Professor Oreskes’s research focuses on the earth and environmental sciences, with a particular interest in understanding scientific consensus and dissent.
Her 2004 essay “The Scientific Consensus on Climate Change” (Science 306: 1686) has been widely cited, both in the United States and abroad, including in the Royal Society’s publication, “A Guide to Facts and Fictions about Climate Change," in the Academy-award winning film, “An Inconvenient Truth,” and in Ian McEwan’s novel, “Solar”.... Her 2010 book, “Merchants of Doubt: How a Handful of Scientists Obscured the Truth on Issues from Tobacco to Global Warming,” co-authored with Erik M. Conway, was shortlisted for the Los Angeles Time Book Prize, and received the 2011 Watson-Davis Prize from the History of Science Society.In a long two-parter on Exxon (part 1, part 2), The New York Review of Books says
Naomi Oreskes (Harvard) and Erik Conway (California Institute of Technology) tell the story of what they call the “Tobacco Strategy.” Tobacco industry scientists and executives knew by 1953 that smoking caused cancer. Rather than see sales diminish, however, they decided to deceive the public. Since the proof of smoking’s danger was established by science, they resolved on a long-term effort to create doubt about that science. And they realized that the best, most credible messengers in a campaign to discredit established science would be other scientists....One particular place where we have seen "emphasizing the uncertainty" is at our Metropolitan Planning Organization, where doubt and uncertainty has been to used to delay or evade a framework for beginning to assess transportation and land use for greenhouse gas impacts.
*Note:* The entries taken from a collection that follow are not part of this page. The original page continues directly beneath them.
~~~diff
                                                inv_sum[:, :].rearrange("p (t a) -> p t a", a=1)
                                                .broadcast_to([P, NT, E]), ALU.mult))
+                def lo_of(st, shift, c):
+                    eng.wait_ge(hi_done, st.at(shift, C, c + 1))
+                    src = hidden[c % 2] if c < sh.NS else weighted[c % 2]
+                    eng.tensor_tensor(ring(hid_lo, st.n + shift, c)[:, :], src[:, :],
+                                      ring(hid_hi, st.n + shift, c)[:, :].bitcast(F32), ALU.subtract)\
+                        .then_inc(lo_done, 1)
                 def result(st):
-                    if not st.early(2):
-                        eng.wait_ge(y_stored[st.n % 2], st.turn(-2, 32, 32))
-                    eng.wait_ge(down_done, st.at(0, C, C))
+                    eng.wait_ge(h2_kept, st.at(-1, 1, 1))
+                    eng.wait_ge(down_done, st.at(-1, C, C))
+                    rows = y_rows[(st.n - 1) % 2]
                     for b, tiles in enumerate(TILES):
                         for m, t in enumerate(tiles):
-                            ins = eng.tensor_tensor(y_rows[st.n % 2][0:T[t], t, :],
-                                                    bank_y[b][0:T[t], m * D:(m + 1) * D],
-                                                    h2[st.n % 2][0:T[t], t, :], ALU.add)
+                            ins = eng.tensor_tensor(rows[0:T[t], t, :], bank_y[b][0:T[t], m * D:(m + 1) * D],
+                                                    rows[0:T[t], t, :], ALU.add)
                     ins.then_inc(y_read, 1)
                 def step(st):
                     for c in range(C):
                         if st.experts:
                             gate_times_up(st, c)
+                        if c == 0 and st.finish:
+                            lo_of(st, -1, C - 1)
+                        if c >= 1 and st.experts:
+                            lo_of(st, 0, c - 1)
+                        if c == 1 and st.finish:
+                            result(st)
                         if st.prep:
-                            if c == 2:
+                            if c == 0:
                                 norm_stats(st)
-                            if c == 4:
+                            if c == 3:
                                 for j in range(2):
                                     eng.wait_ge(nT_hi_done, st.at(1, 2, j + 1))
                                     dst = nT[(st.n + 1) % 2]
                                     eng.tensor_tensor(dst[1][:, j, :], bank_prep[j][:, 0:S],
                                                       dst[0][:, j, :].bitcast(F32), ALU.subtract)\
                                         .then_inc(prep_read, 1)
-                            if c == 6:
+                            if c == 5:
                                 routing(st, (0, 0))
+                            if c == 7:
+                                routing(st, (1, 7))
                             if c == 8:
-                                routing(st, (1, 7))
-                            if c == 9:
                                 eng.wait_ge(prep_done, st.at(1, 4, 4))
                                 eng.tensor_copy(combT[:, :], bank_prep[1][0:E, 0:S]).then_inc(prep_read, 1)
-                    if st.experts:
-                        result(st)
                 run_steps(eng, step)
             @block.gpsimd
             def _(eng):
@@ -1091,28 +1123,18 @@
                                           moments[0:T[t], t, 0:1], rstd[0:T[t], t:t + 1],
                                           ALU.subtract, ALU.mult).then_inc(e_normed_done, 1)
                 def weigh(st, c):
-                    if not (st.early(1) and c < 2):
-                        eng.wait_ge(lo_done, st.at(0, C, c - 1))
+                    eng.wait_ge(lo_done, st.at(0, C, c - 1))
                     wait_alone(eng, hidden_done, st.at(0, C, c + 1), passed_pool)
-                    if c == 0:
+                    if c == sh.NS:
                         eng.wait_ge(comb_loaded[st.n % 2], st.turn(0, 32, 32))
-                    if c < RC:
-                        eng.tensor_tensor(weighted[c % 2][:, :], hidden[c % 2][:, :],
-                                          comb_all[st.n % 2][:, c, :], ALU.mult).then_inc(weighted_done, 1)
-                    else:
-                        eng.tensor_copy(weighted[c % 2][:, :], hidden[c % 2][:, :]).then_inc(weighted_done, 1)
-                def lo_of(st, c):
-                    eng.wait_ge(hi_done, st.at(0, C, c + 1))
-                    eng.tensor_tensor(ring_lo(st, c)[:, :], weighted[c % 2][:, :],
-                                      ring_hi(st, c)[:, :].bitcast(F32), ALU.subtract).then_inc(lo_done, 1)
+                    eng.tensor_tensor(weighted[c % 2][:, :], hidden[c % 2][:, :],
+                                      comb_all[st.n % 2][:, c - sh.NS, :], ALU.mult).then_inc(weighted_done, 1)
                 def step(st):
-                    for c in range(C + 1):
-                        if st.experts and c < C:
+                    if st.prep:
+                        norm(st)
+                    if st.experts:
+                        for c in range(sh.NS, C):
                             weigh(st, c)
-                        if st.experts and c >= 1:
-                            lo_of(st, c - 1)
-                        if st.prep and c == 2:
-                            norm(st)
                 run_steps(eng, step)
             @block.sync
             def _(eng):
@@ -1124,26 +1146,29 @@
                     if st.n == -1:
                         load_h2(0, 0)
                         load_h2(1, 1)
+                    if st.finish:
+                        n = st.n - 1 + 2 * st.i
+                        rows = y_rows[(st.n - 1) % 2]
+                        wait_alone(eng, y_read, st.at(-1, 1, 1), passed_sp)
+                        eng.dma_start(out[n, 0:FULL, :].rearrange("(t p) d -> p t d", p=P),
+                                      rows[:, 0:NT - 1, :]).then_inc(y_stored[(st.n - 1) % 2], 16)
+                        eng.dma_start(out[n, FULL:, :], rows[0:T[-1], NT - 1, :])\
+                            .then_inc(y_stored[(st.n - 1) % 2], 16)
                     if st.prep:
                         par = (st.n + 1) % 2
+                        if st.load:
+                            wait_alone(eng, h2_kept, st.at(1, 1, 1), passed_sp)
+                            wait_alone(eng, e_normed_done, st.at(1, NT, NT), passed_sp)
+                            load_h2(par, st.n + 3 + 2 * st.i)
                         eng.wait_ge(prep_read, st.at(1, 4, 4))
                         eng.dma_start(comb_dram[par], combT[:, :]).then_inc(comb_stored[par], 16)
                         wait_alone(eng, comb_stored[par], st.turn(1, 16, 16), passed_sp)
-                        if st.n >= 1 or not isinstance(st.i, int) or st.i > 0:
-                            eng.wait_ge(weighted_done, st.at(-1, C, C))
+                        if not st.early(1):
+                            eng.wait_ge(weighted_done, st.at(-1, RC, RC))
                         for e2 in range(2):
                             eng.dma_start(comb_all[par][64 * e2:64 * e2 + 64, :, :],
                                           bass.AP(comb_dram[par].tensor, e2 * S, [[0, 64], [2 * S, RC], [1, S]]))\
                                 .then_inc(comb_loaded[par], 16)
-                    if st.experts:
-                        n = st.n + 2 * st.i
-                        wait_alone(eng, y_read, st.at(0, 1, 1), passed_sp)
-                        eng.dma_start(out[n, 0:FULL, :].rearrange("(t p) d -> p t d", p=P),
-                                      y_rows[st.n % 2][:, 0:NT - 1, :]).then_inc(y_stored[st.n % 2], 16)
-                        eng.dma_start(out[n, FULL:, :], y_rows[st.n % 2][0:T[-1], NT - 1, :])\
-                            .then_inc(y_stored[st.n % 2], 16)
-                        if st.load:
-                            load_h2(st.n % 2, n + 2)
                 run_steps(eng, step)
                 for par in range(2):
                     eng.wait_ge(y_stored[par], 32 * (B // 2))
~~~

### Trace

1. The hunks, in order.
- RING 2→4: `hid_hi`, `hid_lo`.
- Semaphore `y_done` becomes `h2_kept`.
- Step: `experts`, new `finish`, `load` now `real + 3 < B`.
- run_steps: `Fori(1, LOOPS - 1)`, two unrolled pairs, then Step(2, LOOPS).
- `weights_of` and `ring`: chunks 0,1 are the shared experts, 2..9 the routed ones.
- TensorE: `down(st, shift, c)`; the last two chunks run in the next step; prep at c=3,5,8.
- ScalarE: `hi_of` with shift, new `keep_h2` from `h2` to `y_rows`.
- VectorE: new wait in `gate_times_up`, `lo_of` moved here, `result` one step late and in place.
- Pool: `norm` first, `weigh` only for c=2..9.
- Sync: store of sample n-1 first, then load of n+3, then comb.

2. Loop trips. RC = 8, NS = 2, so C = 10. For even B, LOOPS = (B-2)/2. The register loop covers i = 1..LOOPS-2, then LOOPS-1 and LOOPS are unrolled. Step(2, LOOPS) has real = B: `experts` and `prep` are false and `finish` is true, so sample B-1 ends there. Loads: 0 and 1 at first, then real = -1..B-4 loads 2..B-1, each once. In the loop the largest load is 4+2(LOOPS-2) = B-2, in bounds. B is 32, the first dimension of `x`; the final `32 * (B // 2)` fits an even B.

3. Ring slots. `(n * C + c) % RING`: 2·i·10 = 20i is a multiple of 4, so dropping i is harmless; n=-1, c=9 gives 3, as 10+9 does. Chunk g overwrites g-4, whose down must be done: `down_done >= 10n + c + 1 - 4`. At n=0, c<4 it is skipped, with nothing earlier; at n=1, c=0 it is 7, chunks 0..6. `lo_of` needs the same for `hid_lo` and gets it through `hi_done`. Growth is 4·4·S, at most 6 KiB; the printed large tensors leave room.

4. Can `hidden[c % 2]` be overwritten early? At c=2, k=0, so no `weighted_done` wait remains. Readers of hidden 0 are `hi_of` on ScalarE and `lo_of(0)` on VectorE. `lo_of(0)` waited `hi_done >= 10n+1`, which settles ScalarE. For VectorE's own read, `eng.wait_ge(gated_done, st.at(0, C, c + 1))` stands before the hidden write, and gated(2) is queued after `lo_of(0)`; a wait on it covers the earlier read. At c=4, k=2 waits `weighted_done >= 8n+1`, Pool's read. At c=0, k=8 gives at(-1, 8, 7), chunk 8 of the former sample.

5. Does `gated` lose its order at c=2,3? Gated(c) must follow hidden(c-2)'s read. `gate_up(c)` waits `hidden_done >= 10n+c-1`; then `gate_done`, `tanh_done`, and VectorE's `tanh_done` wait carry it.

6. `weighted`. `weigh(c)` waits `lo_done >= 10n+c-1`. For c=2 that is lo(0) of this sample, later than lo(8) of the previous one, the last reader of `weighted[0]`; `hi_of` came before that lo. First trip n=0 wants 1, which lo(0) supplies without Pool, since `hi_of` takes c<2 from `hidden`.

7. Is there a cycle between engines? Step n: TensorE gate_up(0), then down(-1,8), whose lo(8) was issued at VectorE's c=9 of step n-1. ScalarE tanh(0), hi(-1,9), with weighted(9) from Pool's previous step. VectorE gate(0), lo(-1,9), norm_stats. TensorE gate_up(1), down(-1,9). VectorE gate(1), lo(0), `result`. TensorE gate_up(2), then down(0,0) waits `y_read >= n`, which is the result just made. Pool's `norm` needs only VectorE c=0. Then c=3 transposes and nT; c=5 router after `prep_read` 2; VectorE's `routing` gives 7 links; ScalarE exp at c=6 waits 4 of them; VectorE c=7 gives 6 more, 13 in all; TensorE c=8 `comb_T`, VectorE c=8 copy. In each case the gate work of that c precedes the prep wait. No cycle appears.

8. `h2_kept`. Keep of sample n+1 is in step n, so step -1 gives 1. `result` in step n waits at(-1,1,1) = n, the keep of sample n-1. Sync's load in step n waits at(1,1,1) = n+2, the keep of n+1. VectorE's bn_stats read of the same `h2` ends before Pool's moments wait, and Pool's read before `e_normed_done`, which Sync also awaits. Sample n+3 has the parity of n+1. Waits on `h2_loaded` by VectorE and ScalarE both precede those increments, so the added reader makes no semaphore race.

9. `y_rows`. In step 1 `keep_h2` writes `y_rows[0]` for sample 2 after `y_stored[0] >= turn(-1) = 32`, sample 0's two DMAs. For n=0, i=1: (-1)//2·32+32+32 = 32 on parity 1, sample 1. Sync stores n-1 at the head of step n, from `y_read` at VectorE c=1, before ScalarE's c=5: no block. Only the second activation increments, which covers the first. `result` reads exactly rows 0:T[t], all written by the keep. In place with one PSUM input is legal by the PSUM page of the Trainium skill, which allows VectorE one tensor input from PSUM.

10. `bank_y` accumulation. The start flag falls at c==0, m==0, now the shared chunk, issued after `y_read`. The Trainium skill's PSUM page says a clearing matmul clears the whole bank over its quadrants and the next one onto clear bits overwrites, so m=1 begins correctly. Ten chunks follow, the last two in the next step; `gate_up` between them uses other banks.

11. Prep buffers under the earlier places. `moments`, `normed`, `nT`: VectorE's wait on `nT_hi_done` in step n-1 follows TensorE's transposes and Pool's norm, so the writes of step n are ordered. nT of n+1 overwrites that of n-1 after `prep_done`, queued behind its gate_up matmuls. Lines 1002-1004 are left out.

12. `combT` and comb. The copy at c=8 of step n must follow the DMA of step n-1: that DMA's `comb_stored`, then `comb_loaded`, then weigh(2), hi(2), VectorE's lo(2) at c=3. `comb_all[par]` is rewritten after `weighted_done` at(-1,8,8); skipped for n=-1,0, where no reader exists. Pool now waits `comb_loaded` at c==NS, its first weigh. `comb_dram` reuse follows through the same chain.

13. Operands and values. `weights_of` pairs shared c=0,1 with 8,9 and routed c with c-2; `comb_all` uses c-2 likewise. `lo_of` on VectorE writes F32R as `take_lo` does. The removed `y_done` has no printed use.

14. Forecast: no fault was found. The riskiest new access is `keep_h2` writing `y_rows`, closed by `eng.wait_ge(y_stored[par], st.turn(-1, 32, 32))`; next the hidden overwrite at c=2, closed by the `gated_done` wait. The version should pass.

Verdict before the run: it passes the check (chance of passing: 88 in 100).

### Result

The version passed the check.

When Exxon began to “emphasize the uncertainty” of climate science, the scientists who espoused its positions were often veterans of those earlier denial campaigns.
Thought we aren't following the Legislative debate on a carbon tax or cap-and-trade scheme, stock "uncertainty" memes and arguments are almost certainly being used there as well.
So the topic is relevant right here in Salem in addition to its national political and general cultural relevance.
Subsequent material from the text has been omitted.